A federação União Progressista está considerando a possibilidade de adotar uma postura de neutralidade nas eleições nacionais. Essa decisão poderá representar um desafio significativo para Flávio Bolsonaro, que busca apoio para sua candidatura à presidência, especialmente em um cenário de forte concorrência com o atual presidente Luiz Inácio Lula da Silva.

Vários fatores têm influenciado essa movimentação, conforme apontam parlamentares dos partidos União Brasil e PP. Um dos principais motivos foi o recente desgaste gerado pela operação da Polícia Federal que resultou na prisão do ex-prefeito de Belford Roxo, Márcio Canella, que era candidato ao Senado com o apoio de Flávio.

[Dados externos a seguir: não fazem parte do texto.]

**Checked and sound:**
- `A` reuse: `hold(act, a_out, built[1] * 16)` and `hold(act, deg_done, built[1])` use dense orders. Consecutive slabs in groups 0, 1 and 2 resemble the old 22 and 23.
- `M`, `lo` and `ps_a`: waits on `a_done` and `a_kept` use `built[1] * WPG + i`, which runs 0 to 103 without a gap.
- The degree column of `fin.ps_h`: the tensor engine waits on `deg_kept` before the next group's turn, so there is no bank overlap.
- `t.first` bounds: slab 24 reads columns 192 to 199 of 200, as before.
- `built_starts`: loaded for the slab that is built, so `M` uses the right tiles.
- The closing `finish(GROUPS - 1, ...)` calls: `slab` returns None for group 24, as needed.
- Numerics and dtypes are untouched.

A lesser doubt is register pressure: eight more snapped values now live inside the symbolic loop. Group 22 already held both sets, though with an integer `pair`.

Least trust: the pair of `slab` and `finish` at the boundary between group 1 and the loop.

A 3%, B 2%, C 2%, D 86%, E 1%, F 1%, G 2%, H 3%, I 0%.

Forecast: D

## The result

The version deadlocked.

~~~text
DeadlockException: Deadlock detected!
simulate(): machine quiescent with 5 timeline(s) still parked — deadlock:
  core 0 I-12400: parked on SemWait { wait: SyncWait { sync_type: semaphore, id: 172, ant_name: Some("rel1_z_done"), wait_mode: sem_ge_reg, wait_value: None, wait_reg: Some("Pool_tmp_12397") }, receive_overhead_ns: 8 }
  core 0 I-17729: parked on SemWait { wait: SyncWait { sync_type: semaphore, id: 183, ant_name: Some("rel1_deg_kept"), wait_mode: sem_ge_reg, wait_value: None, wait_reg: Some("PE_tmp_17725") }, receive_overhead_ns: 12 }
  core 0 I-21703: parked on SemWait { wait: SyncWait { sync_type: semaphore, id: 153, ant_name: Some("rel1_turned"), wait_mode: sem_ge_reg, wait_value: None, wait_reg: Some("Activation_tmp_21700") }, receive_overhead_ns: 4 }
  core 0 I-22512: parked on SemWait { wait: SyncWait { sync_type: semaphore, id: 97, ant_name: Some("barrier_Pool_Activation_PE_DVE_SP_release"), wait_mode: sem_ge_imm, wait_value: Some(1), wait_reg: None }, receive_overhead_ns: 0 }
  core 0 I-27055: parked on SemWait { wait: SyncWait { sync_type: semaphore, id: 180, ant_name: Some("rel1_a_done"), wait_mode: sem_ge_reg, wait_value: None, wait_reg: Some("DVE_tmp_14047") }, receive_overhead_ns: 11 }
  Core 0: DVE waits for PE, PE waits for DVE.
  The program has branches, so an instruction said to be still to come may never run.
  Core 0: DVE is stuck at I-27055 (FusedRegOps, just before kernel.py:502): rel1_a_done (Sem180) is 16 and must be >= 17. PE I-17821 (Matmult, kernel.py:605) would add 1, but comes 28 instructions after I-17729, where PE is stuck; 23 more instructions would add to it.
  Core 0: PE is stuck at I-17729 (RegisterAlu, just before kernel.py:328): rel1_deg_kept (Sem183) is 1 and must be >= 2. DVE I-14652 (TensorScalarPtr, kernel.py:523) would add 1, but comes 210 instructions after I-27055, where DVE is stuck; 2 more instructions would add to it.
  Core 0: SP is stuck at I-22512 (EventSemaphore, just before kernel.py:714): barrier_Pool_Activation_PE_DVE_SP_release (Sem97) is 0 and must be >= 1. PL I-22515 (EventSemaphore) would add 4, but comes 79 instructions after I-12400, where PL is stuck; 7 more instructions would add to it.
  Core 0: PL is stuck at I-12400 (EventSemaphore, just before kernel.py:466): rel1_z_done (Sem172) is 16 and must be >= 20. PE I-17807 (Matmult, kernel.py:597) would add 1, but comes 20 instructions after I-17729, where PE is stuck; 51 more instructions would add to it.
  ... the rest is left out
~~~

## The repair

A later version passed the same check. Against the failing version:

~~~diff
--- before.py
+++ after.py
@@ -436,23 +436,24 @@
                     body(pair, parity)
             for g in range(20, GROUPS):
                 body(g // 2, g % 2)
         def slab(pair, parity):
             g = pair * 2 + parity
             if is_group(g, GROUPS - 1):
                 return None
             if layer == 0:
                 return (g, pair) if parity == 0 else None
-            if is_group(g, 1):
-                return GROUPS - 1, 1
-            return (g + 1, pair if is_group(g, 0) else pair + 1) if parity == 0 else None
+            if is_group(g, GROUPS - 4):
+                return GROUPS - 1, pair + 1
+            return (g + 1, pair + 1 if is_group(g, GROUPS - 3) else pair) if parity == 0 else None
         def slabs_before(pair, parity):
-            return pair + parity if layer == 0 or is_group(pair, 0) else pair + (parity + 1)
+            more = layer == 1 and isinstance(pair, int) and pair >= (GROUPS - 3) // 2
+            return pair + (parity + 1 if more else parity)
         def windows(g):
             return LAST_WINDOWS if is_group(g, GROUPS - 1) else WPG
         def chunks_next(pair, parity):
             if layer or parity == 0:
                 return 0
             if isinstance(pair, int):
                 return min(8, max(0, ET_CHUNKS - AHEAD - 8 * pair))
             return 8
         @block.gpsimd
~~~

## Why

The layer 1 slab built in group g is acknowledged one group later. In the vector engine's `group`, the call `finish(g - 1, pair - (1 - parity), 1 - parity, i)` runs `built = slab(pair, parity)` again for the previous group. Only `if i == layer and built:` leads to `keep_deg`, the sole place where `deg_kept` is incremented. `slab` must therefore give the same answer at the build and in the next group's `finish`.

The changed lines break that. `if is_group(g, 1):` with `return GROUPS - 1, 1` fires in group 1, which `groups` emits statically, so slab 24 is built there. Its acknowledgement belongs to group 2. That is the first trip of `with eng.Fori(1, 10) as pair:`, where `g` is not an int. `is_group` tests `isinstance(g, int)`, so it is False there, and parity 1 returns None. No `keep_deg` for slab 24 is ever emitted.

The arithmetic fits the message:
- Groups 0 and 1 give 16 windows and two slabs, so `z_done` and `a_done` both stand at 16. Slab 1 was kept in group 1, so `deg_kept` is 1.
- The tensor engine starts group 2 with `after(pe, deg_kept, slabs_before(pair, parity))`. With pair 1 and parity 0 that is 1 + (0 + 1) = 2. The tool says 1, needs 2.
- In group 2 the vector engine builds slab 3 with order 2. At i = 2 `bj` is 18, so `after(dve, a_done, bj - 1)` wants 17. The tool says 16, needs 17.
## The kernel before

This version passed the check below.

A detenção de Canella levou o PL do Rio de Janeiro a considerar a substituição do nome pelo deputado federal Marcelo Crivella, o que desagradou a liderança do União Brasil. Esse tipo de alteração pode impactar diretamente a dinâmica de apoio e alianças políticas na região.

Além disso, lideranças da federação argumentam que a neutralidade pode facilitar a formação de composições políticas em nível estadual, proporcionando mais liberdade para aqueles que buscam uma vaga no Congresso. Um exemplo disso foi a recente pré-candidatura do governador do Amazonas, Roberto Cidade, que não fez menção a Flávio em seu lançamento.

No Rio de Janeiro, a neutralidade é vista como uma estratégia para possibilitar alianças com o ex-prefeito Eduardo Paes, que está alinhado ao partido de Lula. Situações semelhantes ocorrem em outros estados, como na Bahia, onde o ex-prefeito de Salvador, ACM Neto, tem se aproximado do pré-candidato à presidência do PSD, Ronaldo Caiado.

O impacto da prisão de Canella também gera incertezas para Antonio Rueda, presidente do União Brasil, que almeja uma vaga de deputado federal e contava com a popularidade de Canella para angariar votos na Baixada Fluminense.

Por outro lado, o PP expressou descontentamento com a falta de apoio de Flávio ao presidente do partido, Ciro Nogueira, que já foi alvo de investigações da Polícia Federal. A situação de Ciro é delicada, pois ele foi mencionado em investigações que ligam seu nome a pagamentos indevidos.

Embora a neutralidade seja uma opção, integrantes do PP sugerem que essa posição pode ser reavaliada caso o partido receba uma oferta para a vice-presidência. A senadora Tereza Cristina foi citada como uma possível candidata ao cargo, mas Flávio ainda não tomou uma decisão definitiva sobre o assunto.